You might probably know that the malayalam writer O.V.Vijayan is no more. Please read Dev's blog to know more about him.
I am feeling weighed down by my own expectations to write about O.V.Vijayan, the writer who died this week. I would not add anymore adjective to his name. I would not.
I found Vijayan from Mathrubhumi, the equivalent of Times Litt Journal for a Malayali and I thank my father for subscribing the weekly. Vijayan was writing an epilogue series for his magnum opus Khazakinte Ithihaasam (Legends of Khazak). I had not read him before nor I had heard of him and I must confess that I was not really excited by malayalam writing till then. But a casual glance on one of the pieces transformed me as a reader and I felt an unseen presence of a benevolent Guru who provoked and inspired to think originally and honestly.
Vijayan started writing in English. He infact finished his first fiction and then began the phase of questioning the book and himself. He finally figured he was not going to wallow in the cosmopolitan dynamics of Indian English Writing. Knowing him as I do now, I sense the grace of a great mind and am grateful. I am grateful to this writer who shattered my pride in knowing the angst of life from Kafka, the surreality of life from Gabriel Marquez, the absurdity of life from Samuel Beckett, the lyrical sadness of life from Milan Kundera and the architectural constructs of life from Italo Calvino. He replaced everything with an infinite grace of life and the words he jotted down would sit beside me in silence, pointing to the far end of this life and beyond ever so gently.
Vijayan took twelve long years to complete his first novel in malayalam. He was patient and he knew he had to bide his time. When it came, it took the literary world by storm. The book was titled "The Legends of Khazak" - the story of Ravi, a teacher in an informal education centre in Khazak and his existential crises. His forlorn meanderings and visions took him from the Christian College in Thambaram to the ashram of Bhodhananda and finally to the dilapidated rickety pre-school in Khazak. The novel ends when Ravi provokes a snake to bite on his feet and gradually begins his journey to the unending realms of karmic existence.
The linear exterior of this quaint story was nothing but deceptive. The language, the visions and the few characters would get inside your senses before you realize. Invariably it would set you off to a journey that will liberate your imagination as a reader. You could set existential angst of Ravi, the lyrical eroticism of Maimuna and the human prototype of Appukili (the retard) with the backdrop of wind blown palm trees and dense nights of Khazak anywhere in the world. He differed from other writers the way he integrated everything to look at the commonplace life with the grace of a visionary. Vijayan himself acknowledged his affinity for Lawrence Durrel's Alexandria Quartet that looked at life with an integrated vision.
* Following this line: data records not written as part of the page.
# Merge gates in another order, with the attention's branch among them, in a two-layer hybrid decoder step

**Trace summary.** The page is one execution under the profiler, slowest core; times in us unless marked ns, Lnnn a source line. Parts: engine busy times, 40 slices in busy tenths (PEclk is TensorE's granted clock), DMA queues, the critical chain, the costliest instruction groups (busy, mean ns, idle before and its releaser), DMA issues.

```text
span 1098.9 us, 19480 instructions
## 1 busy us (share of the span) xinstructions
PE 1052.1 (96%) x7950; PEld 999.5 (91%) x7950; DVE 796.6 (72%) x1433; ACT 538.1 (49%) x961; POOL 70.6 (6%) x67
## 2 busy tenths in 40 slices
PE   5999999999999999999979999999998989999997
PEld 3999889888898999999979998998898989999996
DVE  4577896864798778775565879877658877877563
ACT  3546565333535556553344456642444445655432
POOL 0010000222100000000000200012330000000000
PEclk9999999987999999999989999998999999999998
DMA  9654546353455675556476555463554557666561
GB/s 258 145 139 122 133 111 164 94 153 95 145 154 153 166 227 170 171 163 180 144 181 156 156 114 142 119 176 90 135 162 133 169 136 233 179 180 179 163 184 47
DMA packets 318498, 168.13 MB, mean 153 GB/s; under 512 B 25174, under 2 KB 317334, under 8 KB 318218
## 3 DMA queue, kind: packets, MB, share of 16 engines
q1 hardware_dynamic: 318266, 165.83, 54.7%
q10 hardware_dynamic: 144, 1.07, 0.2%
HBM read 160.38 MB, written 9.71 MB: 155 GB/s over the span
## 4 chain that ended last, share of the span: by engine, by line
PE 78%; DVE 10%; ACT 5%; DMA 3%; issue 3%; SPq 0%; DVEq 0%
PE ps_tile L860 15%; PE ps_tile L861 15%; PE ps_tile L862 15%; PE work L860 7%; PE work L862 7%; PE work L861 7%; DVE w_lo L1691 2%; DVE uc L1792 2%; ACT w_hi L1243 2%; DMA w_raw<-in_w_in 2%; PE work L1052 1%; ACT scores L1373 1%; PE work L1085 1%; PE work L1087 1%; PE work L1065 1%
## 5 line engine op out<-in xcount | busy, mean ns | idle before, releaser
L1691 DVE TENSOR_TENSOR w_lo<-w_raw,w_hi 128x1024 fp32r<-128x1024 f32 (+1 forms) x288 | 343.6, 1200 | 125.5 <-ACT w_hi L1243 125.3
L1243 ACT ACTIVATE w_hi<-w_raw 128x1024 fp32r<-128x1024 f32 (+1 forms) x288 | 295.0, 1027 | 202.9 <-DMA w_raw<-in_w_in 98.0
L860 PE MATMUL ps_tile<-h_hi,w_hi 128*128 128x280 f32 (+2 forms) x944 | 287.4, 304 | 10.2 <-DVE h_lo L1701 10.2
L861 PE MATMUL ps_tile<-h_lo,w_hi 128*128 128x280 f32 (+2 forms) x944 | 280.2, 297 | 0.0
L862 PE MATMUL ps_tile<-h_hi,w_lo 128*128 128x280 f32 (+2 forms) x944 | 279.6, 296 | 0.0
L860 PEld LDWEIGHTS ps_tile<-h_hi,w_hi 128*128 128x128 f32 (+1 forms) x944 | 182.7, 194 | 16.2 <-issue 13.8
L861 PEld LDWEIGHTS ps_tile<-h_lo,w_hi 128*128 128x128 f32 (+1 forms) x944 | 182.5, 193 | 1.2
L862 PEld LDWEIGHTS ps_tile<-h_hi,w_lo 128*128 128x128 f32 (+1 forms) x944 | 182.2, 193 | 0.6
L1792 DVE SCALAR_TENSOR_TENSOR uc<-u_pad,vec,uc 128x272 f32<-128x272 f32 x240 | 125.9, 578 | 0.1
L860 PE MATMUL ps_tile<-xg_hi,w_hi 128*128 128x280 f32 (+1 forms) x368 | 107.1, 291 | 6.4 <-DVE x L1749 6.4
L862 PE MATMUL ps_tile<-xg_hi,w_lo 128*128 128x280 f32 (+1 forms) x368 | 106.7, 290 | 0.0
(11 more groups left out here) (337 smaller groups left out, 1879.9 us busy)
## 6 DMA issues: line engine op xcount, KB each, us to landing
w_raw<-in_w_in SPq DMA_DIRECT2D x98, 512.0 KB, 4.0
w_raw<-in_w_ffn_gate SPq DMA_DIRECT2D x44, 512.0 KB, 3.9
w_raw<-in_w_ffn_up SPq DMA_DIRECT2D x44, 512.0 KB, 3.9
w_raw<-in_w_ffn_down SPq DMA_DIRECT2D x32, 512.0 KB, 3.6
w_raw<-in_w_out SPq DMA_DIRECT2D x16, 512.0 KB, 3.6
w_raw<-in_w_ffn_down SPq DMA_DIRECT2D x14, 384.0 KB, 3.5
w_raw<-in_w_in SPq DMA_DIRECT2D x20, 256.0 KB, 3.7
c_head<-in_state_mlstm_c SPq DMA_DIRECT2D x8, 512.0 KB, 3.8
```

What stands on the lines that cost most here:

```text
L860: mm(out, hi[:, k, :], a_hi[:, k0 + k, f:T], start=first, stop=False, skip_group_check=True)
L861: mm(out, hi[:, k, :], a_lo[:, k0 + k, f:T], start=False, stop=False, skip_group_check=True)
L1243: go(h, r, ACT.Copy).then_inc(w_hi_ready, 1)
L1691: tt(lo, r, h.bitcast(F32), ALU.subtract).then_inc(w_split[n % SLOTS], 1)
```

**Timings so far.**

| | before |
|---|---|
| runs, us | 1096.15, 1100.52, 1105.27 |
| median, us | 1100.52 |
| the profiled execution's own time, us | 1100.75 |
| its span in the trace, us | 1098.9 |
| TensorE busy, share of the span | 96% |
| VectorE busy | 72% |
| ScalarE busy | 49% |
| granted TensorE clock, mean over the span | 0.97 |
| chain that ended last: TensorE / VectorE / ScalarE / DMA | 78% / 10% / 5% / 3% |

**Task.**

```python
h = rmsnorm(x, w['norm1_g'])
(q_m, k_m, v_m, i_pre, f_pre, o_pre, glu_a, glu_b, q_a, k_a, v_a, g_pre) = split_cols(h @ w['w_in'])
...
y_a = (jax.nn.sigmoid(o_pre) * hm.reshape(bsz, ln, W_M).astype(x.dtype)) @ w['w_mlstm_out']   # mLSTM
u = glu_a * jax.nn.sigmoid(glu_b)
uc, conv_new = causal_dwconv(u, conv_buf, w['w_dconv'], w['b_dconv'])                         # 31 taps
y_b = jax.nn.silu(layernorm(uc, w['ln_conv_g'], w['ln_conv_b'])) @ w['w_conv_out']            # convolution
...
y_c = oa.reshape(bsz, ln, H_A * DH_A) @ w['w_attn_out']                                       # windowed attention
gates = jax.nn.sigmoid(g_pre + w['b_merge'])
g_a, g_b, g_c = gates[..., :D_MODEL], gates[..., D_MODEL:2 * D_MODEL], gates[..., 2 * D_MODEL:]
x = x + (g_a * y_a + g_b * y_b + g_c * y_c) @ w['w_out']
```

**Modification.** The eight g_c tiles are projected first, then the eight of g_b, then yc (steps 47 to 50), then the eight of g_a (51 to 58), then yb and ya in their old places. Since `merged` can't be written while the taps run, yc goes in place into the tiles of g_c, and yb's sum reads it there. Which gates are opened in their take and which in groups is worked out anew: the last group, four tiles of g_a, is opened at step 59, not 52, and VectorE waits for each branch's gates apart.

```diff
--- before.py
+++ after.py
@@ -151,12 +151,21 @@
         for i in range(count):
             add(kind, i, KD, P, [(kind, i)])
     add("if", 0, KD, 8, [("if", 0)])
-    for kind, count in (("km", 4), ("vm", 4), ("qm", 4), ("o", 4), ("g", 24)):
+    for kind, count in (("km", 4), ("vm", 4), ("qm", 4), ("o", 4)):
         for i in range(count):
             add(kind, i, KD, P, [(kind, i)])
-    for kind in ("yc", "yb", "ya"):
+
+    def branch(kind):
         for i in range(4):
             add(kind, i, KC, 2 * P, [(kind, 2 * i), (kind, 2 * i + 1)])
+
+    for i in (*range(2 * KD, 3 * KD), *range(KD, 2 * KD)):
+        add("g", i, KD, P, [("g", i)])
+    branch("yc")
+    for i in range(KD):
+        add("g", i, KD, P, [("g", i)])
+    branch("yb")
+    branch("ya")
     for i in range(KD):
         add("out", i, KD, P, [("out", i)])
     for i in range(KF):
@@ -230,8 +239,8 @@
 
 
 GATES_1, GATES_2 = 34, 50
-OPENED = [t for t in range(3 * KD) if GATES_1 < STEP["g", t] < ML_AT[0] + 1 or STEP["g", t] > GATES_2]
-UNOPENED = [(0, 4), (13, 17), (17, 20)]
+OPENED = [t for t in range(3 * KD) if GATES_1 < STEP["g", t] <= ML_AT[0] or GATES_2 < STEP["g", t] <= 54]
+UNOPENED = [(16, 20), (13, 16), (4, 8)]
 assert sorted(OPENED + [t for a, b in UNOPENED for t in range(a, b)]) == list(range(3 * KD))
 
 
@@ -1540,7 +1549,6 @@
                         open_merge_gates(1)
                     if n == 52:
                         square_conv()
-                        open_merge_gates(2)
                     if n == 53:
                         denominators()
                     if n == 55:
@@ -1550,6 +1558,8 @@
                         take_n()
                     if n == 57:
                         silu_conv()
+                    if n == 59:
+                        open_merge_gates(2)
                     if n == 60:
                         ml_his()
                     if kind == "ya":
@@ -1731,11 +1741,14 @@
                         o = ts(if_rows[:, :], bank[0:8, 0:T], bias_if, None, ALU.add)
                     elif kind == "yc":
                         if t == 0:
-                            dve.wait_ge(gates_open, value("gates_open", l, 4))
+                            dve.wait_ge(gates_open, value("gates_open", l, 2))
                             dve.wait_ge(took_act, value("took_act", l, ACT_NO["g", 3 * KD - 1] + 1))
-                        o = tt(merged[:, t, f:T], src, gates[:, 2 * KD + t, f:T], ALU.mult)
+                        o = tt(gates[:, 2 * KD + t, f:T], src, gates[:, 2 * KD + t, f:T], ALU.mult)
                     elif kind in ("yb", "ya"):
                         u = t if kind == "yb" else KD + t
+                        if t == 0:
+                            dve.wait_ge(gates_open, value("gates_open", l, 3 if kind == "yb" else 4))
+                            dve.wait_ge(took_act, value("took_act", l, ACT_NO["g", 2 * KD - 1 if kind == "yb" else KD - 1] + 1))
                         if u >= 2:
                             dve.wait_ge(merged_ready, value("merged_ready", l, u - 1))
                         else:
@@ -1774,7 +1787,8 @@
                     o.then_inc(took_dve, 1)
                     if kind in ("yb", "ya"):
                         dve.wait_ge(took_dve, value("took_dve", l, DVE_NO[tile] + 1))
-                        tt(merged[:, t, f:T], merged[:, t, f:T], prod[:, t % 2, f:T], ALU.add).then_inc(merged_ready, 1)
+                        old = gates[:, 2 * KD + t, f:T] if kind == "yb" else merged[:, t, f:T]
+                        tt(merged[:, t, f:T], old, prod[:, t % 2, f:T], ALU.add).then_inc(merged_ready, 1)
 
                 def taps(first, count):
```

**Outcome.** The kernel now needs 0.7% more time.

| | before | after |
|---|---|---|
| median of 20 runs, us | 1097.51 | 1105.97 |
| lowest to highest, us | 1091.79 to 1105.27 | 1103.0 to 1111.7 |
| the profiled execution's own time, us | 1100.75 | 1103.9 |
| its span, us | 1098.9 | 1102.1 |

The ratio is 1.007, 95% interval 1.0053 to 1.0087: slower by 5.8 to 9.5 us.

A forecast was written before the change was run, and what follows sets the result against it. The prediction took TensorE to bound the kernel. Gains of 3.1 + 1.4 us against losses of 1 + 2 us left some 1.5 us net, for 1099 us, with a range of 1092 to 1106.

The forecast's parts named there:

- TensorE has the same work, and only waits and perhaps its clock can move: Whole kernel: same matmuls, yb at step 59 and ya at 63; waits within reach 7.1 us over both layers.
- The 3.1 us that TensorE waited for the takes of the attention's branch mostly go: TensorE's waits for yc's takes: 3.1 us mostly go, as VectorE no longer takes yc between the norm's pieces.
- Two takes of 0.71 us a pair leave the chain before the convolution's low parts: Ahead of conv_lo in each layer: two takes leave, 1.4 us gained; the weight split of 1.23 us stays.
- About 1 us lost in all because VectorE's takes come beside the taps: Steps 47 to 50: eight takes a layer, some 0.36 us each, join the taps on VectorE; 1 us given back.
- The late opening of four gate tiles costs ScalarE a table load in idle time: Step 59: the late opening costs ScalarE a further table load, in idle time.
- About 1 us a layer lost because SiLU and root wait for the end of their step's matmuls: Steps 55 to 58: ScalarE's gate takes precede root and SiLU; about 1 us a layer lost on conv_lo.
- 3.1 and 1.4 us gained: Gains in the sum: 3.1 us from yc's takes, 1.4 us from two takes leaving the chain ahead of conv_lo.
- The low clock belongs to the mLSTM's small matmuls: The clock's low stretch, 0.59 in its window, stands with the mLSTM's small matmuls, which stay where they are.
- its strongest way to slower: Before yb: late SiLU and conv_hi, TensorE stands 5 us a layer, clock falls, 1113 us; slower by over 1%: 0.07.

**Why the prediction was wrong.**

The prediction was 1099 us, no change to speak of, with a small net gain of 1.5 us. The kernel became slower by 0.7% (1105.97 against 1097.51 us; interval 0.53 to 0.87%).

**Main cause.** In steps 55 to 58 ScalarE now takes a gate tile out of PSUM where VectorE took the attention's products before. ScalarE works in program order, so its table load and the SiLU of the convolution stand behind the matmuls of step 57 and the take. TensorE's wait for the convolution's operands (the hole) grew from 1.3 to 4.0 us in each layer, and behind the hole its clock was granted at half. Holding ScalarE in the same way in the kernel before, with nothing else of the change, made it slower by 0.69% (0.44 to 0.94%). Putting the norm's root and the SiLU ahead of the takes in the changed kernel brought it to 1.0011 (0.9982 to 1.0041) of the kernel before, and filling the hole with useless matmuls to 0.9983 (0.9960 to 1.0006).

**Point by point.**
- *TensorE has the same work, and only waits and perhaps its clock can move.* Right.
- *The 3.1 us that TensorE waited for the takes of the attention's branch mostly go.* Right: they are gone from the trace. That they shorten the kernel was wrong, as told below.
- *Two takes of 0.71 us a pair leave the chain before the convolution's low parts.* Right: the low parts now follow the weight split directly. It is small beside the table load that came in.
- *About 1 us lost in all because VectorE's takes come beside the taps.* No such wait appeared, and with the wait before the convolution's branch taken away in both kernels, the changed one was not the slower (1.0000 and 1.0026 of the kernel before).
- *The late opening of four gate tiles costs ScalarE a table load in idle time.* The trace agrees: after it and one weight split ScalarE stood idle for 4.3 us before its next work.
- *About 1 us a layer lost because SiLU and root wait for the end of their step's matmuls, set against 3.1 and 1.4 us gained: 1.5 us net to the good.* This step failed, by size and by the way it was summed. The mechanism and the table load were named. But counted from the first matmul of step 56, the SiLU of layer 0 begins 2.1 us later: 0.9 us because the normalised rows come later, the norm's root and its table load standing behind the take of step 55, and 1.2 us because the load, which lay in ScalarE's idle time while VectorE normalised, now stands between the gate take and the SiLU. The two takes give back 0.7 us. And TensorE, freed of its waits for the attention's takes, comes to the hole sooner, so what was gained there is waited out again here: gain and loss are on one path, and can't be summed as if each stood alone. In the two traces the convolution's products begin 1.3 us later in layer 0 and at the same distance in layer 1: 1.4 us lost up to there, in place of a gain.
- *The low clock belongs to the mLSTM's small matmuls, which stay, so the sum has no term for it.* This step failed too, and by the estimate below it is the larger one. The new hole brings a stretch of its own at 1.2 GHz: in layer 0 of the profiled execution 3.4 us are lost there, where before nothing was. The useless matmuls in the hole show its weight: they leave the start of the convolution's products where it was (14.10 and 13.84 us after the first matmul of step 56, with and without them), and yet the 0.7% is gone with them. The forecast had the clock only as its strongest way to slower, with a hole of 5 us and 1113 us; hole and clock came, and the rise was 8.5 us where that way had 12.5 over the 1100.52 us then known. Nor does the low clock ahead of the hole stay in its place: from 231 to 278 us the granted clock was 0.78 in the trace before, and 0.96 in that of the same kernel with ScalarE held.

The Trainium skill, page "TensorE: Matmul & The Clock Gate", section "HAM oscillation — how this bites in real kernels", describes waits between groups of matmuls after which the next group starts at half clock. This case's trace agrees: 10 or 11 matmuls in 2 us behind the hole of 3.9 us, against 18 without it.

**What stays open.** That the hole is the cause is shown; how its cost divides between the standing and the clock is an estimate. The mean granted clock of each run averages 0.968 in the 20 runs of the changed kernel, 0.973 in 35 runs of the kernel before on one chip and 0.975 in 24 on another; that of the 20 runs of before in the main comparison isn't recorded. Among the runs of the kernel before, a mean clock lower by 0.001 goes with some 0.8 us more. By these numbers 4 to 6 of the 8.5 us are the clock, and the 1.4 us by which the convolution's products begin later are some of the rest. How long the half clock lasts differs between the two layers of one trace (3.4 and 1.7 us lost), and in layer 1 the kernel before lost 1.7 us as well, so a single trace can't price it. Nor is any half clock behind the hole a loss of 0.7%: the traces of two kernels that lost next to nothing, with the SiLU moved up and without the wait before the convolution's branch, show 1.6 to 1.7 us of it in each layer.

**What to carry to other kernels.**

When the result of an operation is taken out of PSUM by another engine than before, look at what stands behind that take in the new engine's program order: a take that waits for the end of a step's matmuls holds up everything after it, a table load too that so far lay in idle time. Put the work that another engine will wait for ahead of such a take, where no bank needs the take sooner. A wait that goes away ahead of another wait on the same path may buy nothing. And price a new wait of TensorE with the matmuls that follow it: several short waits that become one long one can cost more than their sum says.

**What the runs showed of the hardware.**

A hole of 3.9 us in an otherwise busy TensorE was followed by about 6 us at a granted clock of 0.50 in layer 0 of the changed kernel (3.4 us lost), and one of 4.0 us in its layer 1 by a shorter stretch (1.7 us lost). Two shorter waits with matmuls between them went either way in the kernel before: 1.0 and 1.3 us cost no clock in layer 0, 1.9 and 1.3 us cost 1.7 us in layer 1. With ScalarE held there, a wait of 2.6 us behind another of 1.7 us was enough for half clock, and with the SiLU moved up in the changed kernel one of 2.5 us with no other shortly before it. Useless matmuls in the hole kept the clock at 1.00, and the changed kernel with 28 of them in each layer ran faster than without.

Please get a peek on this great work here:
http://www.hackorama.com/malayalam/ovvijayan/
The next book from Vijayan was Dharmapuranam (The saga of Dharmapuri). If you want to relate to the satire and black comedy genius of Vijayan, this is the one for you. The book lampooned political monkeys who are sitting at the helm of Indian democracy and shreds every bit of its sense to pieces. The cartoonist that you have seen in NY Times and other publications at his riotous best. If you have read P.J.O'Rourke's satire, you would know what I am talking about.
His third book is the personal best and the object of hatred for so many at the same time. The book is titled "Gurusaagaram" (The infinity of Grace). Here is a writer who is speaking to you the reader one-on-one as a Guru to the seeker. He showed us the hidden truth in lost battles of ego and the fatigue of wisdom. The novel talks about Kunjunny, a journalist from Kerala after his long and winding physical and spiritual journey finds his way to the Infinite Grace of life. Finally we find the seeker partaking the Guru in attaining awareness of self. His language is deep and the style is tantalizingly elusive for the conventional readers of fiction, but plenty of food for thought for his followers.
Each book from then onwards underlined his growth as a thinker than a popular writer. "Madhuram Gayathi"(I am not going to translate the title:) ) dealt with the awareness of man, environment and the universe with an integral vision. This has some profound and almost prophetic utterings on the ecosystem, man's greed and cycle of life and death.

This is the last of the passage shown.